URL Encoder
Encode strings into URL-safe format using encodeURIComponent.
Click a card to auto-fill the input
URL Encoding Reference
→%20Space,→%2CComma#→%23Hash&→%26Ampersand=→%3DEquals?→%3FQuestion mark/→%2FSlash:→%3AColon@→%40At sign+→%2BPlus%→%25Percent[→%5BLeft bracket]→%5DRight bracket{→%7BLeft brace}→%7DRight brace"→%22Double quoteWhat Is URL Encoding?

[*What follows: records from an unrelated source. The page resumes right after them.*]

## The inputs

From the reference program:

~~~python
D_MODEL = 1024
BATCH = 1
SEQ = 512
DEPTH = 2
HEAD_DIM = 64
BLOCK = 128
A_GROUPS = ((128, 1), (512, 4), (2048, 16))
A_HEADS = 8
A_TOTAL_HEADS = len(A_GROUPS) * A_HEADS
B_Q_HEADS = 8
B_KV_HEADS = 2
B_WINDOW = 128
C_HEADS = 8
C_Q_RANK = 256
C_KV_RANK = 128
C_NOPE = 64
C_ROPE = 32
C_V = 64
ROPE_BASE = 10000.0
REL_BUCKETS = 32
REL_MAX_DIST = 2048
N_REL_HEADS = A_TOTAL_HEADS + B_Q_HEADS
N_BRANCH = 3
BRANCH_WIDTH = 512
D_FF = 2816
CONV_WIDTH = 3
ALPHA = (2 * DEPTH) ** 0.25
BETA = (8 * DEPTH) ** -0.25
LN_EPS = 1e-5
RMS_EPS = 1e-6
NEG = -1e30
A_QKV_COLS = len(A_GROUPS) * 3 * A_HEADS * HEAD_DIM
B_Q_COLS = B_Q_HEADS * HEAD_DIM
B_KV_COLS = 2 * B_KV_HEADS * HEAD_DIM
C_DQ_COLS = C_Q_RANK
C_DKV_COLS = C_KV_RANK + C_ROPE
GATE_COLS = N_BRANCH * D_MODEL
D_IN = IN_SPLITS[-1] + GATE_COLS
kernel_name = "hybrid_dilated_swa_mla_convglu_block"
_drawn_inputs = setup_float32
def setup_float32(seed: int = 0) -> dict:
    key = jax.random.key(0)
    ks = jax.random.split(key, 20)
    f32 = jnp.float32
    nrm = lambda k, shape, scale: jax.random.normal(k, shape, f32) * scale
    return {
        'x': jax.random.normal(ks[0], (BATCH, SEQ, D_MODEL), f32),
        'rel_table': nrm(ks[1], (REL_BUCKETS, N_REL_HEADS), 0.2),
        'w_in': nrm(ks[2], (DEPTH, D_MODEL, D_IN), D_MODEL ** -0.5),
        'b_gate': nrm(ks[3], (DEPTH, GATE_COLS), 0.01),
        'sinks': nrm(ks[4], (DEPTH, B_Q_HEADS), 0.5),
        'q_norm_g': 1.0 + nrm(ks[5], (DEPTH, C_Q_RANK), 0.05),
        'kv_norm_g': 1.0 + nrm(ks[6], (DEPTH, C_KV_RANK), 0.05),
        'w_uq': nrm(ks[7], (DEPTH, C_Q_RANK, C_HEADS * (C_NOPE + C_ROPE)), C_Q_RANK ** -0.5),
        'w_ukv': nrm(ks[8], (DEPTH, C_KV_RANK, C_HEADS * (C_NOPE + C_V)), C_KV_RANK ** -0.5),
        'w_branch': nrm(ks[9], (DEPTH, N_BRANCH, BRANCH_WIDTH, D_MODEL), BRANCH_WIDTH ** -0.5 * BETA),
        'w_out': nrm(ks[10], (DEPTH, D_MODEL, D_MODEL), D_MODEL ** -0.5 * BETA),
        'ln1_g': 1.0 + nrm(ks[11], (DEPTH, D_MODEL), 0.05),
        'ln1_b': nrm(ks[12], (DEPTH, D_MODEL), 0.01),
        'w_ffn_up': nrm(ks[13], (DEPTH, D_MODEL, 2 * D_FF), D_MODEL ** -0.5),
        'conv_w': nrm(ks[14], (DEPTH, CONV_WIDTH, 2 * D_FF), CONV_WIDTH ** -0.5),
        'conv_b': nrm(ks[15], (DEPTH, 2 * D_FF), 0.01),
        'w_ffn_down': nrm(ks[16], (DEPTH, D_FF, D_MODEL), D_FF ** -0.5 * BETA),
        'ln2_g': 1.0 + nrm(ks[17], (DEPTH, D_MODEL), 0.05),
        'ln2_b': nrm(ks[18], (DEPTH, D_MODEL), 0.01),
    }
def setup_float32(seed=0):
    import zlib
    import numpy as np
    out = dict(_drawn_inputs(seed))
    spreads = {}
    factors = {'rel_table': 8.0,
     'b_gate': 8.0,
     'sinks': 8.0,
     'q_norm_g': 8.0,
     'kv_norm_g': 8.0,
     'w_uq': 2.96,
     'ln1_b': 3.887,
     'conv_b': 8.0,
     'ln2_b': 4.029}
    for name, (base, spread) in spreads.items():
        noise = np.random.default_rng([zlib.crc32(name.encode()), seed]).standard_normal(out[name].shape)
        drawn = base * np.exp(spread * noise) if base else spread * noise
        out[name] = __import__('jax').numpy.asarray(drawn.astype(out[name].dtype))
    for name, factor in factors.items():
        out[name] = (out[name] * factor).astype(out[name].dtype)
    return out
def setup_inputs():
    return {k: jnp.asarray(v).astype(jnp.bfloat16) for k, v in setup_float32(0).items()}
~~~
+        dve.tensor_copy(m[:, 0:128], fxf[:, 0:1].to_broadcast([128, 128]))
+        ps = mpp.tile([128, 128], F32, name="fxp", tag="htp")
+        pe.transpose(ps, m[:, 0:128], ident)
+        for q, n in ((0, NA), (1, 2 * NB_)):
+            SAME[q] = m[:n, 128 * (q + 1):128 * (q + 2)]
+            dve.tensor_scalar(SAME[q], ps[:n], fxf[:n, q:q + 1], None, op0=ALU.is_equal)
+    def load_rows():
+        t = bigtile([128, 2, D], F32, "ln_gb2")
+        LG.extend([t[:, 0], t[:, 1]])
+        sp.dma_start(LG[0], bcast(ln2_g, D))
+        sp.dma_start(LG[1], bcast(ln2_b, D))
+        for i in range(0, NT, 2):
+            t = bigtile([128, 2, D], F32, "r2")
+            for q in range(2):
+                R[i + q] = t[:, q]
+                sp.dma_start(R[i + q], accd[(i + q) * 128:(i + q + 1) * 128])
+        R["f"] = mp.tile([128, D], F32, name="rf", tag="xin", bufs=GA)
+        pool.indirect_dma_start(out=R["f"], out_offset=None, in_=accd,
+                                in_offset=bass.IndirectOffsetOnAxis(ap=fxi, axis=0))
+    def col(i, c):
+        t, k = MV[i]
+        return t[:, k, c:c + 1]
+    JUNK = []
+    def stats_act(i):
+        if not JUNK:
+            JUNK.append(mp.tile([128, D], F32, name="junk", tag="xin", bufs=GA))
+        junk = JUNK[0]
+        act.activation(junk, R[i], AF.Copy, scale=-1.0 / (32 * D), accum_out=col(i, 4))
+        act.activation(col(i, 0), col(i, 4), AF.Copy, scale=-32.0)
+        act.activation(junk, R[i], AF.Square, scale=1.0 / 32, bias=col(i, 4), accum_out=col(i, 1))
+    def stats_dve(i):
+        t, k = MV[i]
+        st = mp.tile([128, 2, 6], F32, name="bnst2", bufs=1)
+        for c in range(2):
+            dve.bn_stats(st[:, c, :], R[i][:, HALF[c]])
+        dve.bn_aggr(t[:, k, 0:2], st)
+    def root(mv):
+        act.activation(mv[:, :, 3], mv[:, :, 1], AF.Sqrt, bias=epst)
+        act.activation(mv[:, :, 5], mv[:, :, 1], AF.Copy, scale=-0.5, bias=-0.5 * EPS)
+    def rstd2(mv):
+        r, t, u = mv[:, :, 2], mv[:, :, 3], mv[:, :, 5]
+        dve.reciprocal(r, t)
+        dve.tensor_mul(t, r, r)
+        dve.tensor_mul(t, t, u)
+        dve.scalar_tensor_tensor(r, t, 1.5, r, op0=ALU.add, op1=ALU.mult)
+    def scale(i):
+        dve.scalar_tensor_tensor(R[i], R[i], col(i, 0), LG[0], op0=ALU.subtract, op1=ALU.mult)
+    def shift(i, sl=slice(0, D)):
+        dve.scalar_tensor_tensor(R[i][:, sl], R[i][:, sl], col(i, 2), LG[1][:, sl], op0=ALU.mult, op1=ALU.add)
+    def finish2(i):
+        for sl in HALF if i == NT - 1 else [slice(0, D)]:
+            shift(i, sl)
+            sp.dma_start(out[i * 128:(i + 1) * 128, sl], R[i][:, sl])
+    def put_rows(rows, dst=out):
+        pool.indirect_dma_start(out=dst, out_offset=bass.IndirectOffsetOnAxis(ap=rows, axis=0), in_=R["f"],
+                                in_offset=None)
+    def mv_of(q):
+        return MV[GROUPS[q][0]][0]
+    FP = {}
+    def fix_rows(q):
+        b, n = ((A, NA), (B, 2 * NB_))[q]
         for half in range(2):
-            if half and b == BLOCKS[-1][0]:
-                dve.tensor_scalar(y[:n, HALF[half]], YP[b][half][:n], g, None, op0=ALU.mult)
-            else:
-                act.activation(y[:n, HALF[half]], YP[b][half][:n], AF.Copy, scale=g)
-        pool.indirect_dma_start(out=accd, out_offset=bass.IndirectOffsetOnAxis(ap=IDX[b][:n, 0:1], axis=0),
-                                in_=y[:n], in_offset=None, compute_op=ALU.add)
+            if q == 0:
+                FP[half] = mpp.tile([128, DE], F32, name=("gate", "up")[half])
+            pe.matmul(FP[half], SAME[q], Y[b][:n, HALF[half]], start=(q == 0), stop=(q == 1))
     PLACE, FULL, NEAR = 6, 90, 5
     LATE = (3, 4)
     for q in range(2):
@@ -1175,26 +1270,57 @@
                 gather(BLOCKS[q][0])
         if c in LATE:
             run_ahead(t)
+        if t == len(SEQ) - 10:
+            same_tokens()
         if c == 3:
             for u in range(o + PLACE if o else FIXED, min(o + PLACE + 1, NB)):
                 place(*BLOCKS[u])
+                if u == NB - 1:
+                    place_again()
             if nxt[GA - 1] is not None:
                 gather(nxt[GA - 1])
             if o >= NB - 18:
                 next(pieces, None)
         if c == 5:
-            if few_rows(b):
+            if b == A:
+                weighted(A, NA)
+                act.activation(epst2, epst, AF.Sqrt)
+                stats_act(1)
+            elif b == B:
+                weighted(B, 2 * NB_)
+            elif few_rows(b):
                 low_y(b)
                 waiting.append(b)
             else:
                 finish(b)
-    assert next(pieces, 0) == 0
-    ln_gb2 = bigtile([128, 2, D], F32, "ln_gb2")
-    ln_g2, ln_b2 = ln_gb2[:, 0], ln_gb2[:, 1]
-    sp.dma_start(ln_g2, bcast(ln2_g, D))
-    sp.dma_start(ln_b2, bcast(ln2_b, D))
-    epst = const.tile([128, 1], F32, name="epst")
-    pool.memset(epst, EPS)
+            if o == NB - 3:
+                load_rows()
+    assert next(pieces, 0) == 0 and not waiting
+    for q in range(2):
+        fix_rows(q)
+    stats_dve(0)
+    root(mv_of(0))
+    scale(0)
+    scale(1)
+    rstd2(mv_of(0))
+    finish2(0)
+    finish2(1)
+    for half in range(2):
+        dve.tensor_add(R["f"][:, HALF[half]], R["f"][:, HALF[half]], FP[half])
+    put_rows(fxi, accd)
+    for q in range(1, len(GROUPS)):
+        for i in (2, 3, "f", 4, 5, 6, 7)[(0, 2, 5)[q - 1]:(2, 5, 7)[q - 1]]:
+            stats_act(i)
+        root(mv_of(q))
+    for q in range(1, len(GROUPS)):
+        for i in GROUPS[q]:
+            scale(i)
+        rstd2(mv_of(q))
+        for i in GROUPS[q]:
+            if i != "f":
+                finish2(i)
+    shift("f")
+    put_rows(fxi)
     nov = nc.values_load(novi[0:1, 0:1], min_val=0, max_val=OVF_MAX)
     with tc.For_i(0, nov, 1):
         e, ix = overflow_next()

URL encoding (percent-encoding) replaces characters that are not allowed in URLs with %XX sequences, ensuring URLs are safely transmitted across the network without misinterpretation.
This tool uses the browser's native encodeURIComponent function, which encodes all non-alphanumeric characters except -_.!~*'(). It is ideal for encoding strings to be passed as URL query parameter values.
How to Use
- Paste the raw string you want to encode into the left input box
- Click "Encode" — the URL-safe encoded string appears on the right
- Click "Copy Output" to copy the encoded string to your clipboard
Production Scenarios
Encode user-supplied search keywords and filter values before appending them to a URL query string, preventing &, =, and spaces from breaking the parameter structure. Common in list-page filters and search-box navigation links.
In HMAC-SHA256 signing flows, encode parameter keys and values separately with encodeURIComponent before concatenating the signature base string. This prevents = and & inside parameter values from being confused with delimiters, which would cause signature mismatches.
The redirect_uri passed as an authorization request parameter must be encodeURIComponent-encoded before being appended to the full authorization URL. Without encoding, the ? and = inside the redirect URI will be parsed as top-level parameters by the authorization server, causing the callback to miss the authorization code.
Object keys in S3, GCS, or COS may contain Chinese characters, spaces, or special symbols. Encode each path segment individually — keep / separators intact, only encode file/directory names. Encoding slashes will turn the hierarchical key into a flat single-level path.
When interpolating user input into javascript: URLs or onclick attributes, apply URL encoding on top of HTML entity encoding. Double-encoding blocks common bypass techniques attackers use to inject malicious JavaScript through user-controlled URL fragments.
Deep Dive: Comparing Three Encoding Methods
JavaScript provides two URL-encoding functions, and together with HTML form encoding there are actually three encoding methods. encodeURI preserves URI structural characters (# / ? : @ & = + $ , ;) and is meant for encoding an entire URI. encodeURIComponent encodes all non-alphanumeric characters (only -_.!~*'() are left untouched) and is meant for encoding parameter keys and values. The key difference is how they handle &, =, and ? — if you need these characters to be treated as literal data rather than delimiters, you must use encodeURIComponent.
Form encoding (application/x-www-form-urlencoded) is the third and very common method: spaces become + instead of %20, and newlines become %0D%0A. Its behavior differs from both JavaScript functions. For example, the URLSearchParams API in fetch uses form-encoding rules. If your backend verifies signatures using form-encoding but the frontend uses encodeURIComponent, the signatures will never match.
Double encoding is a frequent source of production incidents. The classic scenario: the frontend encodes with encodeURIComponent, the API receives it, Express or Spring MVC middleware auto-decodes query parameters once, the backend developer manually re-encodes in application code, and the final value stored in the database is double-encoded. The fix is a team-wide agreement on the encoding boundary: either "frontend encodes, backend does not decode," or "backend decodes, frontend does not encode" — never both.
Common Mistakes
- Applying encodeURIComponent to a full URL — the :// in the scheme becomes %3A%2F%2F, preventing the browser from navigating to it. The fix: encode only parameter values, or split the URL first and handle each segment separately.
- Repeated encoding across multiple network layers — when a URL passes through Nginx proxy_pass forwarding without proper rewrite or proxy_set_header configuration, the backend may receive a partially decoded or re-encoded URI. How to detect it: if your output contains %25 (the percent sign itself encoded), you have double encoding.
- Confusing path-segment encoding rules with query encoding rules — in a path segment, / is a legal delimiter and should not be encoded, but ?, #, and spaces must be. In a query parameter value, if = and & are part of the value (not delimiters), they must be encoded.
- Forgetting to encode non-ASCII characters — passing Chinese text directly in a URL query string (e.g. ?name=张三) may render correctly in the browser address bar, but intermediate proxies, Nginx access logs, and scrapers may truncate or garble the value.